● **What you need to do**: What lines of the data hold the string "moves"? Copy them all.

[Dataset entries]
* * * * * * *
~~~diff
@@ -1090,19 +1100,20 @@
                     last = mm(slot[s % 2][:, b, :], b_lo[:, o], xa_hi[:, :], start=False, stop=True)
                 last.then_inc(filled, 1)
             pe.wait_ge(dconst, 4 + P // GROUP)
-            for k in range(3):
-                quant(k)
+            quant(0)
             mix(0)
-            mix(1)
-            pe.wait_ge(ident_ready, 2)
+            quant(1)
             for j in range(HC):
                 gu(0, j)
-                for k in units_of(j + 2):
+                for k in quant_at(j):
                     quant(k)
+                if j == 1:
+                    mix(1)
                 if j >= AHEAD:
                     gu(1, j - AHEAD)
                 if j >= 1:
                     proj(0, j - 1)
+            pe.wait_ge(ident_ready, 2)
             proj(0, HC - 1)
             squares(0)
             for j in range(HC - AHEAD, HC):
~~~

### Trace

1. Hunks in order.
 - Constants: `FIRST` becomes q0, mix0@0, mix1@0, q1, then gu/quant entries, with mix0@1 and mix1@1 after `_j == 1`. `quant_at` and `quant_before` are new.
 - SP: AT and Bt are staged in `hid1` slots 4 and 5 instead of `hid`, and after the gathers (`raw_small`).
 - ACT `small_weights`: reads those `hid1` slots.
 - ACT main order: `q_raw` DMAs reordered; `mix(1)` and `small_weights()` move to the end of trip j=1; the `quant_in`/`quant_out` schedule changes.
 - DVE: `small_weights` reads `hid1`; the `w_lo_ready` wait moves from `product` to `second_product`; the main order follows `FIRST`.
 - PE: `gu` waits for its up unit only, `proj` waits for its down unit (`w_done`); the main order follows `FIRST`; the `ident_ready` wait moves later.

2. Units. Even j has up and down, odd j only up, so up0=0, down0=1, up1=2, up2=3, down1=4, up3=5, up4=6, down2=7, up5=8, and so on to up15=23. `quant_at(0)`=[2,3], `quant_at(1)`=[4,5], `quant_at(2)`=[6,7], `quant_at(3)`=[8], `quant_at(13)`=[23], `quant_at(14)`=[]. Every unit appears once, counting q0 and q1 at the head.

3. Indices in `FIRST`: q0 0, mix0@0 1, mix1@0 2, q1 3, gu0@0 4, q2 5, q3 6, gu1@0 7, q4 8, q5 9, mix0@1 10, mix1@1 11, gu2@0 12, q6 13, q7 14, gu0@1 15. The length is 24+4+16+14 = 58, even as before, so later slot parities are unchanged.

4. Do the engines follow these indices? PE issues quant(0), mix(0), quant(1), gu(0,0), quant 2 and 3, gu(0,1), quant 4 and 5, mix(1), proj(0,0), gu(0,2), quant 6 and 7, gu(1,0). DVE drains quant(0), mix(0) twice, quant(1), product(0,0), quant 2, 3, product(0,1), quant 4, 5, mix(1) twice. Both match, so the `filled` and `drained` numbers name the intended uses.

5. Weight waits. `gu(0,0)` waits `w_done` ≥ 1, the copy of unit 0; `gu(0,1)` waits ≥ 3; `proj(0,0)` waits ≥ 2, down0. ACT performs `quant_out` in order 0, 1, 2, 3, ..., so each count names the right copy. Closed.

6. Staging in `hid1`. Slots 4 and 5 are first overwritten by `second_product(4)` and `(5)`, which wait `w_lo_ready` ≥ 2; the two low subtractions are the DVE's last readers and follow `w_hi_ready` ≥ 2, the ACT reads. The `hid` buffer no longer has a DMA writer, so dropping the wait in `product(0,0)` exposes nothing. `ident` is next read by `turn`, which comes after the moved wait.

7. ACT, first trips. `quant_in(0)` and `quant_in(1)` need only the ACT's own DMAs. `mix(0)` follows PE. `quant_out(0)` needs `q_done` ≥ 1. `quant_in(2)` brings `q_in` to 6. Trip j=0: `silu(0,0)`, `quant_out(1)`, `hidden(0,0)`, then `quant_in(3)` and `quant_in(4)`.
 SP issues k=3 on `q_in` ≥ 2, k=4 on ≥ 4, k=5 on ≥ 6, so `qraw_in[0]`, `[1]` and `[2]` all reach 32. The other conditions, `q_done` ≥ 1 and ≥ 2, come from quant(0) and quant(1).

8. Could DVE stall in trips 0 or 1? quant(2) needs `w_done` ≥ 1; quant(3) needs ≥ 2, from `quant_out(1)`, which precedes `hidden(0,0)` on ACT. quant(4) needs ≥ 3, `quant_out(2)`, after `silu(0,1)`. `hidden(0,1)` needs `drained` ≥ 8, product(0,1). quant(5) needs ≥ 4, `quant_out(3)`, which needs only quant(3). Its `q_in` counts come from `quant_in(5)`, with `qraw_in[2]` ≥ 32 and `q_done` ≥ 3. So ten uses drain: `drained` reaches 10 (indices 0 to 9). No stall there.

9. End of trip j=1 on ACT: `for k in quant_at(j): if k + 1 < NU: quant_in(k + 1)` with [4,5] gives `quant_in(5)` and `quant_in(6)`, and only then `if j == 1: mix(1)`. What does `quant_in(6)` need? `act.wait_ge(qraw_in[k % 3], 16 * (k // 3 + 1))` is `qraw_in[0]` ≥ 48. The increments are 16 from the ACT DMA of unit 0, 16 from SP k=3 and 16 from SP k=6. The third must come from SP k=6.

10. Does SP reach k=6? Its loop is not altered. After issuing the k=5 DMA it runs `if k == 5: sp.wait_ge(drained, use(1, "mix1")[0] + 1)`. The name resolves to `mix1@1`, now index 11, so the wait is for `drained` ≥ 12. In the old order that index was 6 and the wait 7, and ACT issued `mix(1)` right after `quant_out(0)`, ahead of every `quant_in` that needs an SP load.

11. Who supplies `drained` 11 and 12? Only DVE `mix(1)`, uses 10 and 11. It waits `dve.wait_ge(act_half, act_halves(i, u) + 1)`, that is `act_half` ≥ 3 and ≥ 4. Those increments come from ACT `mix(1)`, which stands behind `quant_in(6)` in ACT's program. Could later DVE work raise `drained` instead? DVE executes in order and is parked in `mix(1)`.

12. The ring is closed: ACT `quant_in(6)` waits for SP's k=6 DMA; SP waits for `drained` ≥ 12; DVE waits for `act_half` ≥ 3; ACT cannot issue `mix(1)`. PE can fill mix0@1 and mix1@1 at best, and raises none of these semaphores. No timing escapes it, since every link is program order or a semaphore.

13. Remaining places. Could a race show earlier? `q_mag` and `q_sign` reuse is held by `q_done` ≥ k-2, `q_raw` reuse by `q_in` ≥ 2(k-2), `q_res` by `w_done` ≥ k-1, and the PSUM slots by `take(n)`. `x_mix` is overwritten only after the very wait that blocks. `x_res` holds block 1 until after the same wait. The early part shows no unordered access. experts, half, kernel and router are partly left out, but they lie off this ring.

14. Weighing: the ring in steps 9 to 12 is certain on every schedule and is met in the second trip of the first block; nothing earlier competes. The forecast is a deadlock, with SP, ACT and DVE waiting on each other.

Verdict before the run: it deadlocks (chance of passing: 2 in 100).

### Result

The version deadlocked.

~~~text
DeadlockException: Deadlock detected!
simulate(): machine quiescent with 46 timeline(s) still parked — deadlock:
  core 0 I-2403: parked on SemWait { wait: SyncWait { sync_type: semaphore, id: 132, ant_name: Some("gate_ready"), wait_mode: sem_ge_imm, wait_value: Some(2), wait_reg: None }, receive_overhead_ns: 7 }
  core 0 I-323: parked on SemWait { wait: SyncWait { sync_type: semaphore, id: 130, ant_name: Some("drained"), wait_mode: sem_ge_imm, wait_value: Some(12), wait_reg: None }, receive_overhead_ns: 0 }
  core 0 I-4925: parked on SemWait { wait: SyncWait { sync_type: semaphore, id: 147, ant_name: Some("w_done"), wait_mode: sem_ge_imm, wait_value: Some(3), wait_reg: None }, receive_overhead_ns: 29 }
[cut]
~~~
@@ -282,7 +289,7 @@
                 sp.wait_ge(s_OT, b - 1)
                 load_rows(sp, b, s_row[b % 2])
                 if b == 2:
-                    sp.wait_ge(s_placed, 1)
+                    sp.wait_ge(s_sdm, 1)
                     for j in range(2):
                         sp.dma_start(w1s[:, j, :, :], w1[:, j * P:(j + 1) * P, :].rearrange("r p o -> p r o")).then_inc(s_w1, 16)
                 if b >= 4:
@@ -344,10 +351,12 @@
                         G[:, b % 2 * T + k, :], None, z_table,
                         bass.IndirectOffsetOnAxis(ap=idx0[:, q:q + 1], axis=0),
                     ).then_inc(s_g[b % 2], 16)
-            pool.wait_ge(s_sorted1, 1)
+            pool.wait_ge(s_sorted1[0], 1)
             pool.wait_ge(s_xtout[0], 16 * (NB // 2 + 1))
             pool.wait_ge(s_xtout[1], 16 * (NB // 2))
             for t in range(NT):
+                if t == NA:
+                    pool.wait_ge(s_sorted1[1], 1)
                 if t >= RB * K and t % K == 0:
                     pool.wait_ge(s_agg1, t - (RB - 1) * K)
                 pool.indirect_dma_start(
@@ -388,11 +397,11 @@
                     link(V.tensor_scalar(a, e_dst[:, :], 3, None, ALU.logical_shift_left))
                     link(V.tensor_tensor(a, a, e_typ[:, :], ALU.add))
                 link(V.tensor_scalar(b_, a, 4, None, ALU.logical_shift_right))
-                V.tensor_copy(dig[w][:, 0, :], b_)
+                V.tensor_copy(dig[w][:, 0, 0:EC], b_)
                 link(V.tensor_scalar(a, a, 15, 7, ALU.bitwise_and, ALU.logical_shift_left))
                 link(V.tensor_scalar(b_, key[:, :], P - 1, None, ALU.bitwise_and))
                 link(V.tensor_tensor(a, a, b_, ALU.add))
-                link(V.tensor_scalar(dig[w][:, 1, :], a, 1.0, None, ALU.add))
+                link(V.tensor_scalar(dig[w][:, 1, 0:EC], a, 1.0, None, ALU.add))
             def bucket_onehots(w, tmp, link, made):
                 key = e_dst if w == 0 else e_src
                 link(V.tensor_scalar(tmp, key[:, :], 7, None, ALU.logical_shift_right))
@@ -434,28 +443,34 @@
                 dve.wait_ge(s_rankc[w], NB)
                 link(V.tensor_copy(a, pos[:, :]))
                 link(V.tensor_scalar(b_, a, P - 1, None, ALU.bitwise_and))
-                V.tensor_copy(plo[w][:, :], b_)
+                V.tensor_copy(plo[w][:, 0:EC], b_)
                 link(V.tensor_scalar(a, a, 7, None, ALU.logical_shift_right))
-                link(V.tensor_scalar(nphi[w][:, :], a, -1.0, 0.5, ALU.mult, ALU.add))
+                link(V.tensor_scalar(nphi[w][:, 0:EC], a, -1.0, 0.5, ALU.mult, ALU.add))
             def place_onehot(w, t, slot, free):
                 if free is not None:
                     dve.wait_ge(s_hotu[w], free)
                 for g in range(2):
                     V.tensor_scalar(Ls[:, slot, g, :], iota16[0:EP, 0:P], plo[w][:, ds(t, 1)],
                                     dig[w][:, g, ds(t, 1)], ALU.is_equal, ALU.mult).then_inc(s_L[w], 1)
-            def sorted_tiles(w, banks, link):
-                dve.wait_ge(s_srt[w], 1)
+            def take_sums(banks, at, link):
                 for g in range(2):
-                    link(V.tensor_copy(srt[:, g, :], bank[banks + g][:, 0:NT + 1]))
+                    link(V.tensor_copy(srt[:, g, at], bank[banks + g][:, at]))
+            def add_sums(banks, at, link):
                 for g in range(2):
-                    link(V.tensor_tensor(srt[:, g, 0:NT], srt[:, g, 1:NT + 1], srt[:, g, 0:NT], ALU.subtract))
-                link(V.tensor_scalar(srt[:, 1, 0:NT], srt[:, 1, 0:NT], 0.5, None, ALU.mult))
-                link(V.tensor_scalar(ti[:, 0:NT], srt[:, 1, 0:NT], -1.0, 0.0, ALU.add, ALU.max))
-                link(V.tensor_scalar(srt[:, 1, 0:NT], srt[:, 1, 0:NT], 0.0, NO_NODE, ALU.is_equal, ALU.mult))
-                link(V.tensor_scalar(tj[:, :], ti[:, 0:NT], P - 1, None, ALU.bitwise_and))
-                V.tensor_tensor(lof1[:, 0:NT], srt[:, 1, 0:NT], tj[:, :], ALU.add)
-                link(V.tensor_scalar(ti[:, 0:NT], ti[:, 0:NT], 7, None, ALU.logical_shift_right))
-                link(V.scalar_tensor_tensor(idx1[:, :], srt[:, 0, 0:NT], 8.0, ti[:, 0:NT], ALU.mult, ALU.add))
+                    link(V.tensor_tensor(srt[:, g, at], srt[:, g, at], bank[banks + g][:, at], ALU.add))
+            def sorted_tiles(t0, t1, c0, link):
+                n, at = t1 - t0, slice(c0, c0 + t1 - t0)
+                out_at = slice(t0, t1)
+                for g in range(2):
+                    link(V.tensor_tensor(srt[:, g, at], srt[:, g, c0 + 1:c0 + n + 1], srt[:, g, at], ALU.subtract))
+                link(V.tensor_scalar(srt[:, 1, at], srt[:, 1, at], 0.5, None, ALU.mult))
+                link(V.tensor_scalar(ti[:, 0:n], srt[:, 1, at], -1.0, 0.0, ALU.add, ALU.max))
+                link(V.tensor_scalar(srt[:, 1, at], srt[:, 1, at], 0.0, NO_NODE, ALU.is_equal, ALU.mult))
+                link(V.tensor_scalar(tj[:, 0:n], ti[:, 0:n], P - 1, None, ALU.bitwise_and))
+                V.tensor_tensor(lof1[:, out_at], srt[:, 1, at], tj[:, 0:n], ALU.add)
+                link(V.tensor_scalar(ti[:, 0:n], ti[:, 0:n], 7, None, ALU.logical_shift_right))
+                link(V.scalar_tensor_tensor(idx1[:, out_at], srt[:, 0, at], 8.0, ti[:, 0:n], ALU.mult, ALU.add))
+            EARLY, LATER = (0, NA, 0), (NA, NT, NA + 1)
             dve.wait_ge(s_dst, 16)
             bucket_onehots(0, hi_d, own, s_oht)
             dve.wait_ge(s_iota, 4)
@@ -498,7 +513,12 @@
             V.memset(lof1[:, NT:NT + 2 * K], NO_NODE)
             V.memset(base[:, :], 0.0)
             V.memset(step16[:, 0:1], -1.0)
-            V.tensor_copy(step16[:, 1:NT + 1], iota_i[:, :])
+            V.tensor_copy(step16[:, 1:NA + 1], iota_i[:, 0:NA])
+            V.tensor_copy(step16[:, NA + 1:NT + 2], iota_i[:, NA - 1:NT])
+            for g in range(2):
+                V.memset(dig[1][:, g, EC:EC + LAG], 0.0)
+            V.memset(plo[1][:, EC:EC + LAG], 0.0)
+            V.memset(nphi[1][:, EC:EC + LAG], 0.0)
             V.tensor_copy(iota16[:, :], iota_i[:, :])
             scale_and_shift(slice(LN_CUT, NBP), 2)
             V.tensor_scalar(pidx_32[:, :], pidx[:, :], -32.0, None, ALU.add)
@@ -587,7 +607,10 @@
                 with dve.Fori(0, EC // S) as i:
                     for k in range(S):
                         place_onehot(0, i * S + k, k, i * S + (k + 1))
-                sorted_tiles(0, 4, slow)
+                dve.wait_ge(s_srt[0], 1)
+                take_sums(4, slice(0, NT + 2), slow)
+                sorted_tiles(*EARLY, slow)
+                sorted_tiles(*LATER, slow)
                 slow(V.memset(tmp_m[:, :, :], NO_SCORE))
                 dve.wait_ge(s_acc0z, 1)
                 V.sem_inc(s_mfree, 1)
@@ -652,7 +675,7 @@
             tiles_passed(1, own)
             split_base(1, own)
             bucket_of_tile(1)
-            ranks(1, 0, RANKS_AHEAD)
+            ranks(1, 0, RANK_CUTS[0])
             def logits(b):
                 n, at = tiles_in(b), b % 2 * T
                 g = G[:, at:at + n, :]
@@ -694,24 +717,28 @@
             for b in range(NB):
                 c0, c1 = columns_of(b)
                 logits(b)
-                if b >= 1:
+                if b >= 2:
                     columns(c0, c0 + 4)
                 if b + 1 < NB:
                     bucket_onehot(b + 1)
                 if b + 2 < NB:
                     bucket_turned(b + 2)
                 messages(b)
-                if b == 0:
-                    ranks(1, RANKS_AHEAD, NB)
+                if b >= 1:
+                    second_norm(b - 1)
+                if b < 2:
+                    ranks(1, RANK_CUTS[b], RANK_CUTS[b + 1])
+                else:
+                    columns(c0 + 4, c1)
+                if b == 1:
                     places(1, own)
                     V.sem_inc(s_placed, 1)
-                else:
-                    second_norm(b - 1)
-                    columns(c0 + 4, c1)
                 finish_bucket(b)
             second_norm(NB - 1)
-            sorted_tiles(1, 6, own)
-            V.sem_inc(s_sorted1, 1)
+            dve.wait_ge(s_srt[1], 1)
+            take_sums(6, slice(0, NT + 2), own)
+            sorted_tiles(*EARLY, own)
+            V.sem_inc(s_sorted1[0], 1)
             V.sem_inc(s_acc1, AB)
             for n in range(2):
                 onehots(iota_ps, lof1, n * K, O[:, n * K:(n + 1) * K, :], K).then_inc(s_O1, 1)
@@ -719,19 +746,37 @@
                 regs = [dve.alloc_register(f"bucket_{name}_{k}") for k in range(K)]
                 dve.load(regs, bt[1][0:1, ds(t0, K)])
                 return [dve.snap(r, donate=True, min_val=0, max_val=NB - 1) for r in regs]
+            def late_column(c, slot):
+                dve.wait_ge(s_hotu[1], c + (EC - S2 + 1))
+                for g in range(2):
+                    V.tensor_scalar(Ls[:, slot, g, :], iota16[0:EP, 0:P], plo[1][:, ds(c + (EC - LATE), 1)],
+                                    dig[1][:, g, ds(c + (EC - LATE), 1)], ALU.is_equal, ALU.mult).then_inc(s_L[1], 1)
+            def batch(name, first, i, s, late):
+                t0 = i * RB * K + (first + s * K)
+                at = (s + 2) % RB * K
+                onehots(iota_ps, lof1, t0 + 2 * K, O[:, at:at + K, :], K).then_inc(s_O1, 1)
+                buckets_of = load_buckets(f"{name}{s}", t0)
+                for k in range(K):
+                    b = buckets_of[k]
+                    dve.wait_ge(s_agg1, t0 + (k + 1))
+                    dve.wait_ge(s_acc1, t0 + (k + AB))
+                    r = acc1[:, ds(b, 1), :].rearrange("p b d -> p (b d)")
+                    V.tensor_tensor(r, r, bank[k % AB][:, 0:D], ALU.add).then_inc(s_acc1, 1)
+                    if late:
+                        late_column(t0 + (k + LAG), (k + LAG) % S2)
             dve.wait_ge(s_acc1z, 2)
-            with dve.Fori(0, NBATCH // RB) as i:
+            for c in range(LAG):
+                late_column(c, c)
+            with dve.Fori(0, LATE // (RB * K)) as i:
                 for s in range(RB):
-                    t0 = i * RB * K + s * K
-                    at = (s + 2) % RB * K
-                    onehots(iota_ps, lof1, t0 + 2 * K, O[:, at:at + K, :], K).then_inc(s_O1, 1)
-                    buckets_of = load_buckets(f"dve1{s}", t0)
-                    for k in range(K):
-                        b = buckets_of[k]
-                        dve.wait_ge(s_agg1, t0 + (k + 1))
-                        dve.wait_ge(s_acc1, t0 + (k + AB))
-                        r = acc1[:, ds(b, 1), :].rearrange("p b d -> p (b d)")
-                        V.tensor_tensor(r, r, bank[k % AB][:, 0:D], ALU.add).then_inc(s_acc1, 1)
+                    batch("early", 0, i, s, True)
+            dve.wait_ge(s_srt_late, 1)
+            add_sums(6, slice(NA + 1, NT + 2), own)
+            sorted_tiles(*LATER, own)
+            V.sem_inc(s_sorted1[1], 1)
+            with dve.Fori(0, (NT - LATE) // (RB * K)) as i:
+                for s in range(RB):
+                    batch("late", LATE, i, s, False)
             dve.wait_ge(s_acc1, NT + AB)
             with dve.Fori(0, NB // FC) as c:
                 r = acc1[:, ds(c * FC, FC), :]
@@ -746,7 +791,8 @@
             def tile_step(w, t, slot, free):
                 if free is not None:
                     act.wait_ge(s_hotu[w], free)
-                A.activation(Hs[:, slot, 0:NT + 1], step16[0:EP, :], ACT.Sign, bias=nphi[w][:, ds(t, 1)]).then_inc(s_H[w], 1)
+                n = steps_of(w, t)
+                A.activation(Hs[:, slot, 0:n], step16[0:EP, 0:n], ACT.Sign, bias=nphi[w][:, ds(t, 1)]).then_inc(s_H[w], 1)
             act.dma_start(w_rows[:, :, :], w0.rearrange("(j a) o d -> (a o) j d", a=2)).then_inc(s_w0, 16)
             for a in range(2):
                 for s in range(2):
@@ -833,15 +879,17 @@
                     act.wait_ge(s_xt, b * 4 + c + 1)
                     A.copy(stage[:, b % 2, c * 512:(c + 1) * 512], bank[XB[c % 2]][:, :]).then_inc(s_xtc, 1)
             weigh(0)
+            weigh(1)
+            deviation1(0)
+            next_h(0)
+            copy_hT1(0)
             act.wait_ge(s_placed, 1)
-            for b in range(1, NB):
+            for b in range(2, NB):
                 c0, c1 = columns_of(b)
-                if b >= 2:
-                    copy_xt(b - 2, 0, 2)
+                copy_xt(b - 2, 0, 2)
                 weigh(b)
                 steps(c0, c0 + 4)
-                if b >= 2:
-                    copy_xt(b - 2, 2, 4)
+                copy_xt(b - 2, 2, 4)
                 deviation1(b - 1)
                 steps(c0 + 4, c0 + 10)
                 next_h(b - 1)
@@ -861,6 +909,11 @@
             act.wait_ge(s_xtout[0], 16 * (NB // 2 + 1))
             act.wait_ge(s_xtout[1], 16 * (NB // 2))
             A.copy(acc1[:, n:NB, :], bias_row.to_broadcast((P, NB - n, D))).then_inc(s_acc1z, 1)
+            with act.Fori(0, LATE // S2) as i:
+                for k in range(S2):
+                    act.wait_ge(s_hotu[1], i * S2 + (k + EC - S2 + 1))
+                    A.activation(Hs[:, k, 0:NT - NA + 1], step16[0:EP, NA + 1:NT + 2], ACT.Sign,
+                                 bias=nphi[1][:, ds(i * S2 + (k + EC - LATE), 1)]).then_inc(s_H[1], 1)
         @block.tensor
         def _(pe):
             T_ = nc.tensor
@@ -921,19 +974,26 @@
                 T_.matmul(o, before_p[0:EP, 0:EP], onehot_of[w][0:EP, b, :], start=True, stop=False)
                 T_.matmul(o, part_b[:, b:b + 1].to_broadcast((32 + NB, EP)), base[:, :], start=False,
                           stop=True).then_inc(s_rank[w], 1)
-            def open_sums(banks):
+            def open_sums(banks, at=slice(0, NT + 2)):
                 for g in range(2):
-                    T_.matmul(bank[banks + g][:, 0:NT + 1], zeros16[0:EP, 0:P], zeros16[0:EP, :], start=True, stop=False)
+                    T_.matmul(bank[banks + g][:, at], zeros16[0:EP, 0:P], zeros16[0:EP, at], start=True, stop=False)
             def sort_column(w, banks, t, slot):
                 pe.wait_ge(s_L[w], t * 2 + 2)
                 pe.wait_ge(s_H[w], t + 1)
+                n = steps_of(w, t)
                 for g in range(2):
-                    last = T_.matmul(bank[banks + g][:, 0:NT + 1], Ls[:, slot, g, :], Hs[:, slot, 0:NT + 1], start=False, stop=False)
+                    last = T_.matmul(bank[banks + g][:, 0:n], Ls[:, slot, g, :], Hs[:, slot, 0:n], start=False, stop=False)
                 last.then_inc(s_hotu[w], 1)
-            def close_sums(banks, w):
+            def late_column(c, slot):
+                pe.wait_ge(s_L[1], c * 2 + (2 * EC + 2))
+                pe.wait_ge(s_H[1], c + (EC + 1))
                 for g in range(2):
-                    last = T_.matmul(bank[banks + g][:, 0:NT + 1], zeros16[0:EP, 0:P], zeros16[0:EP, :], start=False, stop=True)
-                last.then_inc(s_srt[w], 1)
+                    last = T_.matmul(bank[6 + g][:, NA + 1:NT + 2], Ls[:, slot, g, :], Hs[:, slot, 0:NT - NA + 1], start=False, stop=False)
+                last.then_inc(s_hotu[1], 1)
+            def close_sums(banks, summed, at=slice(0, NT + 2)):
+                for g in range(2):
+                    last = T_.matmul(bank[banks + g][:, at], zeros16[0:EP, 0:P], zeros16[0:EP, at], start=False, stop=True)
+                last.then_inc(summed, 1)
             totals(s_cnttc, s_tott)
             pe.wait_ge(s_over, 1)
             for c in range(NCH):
* * * * * * *
● **Answer to this problem**:
 - DVE: `small_weights` reads `hid1`; the `w_lo_ready` wait moves from `product` to `second_product`; the main order follows `FIRST`.
 - PE: `gu` waits for its up unit only, `proj` waits for its down unit (`w_done`); the main order follows `FIRST`; the `ident_ready` wait moves later.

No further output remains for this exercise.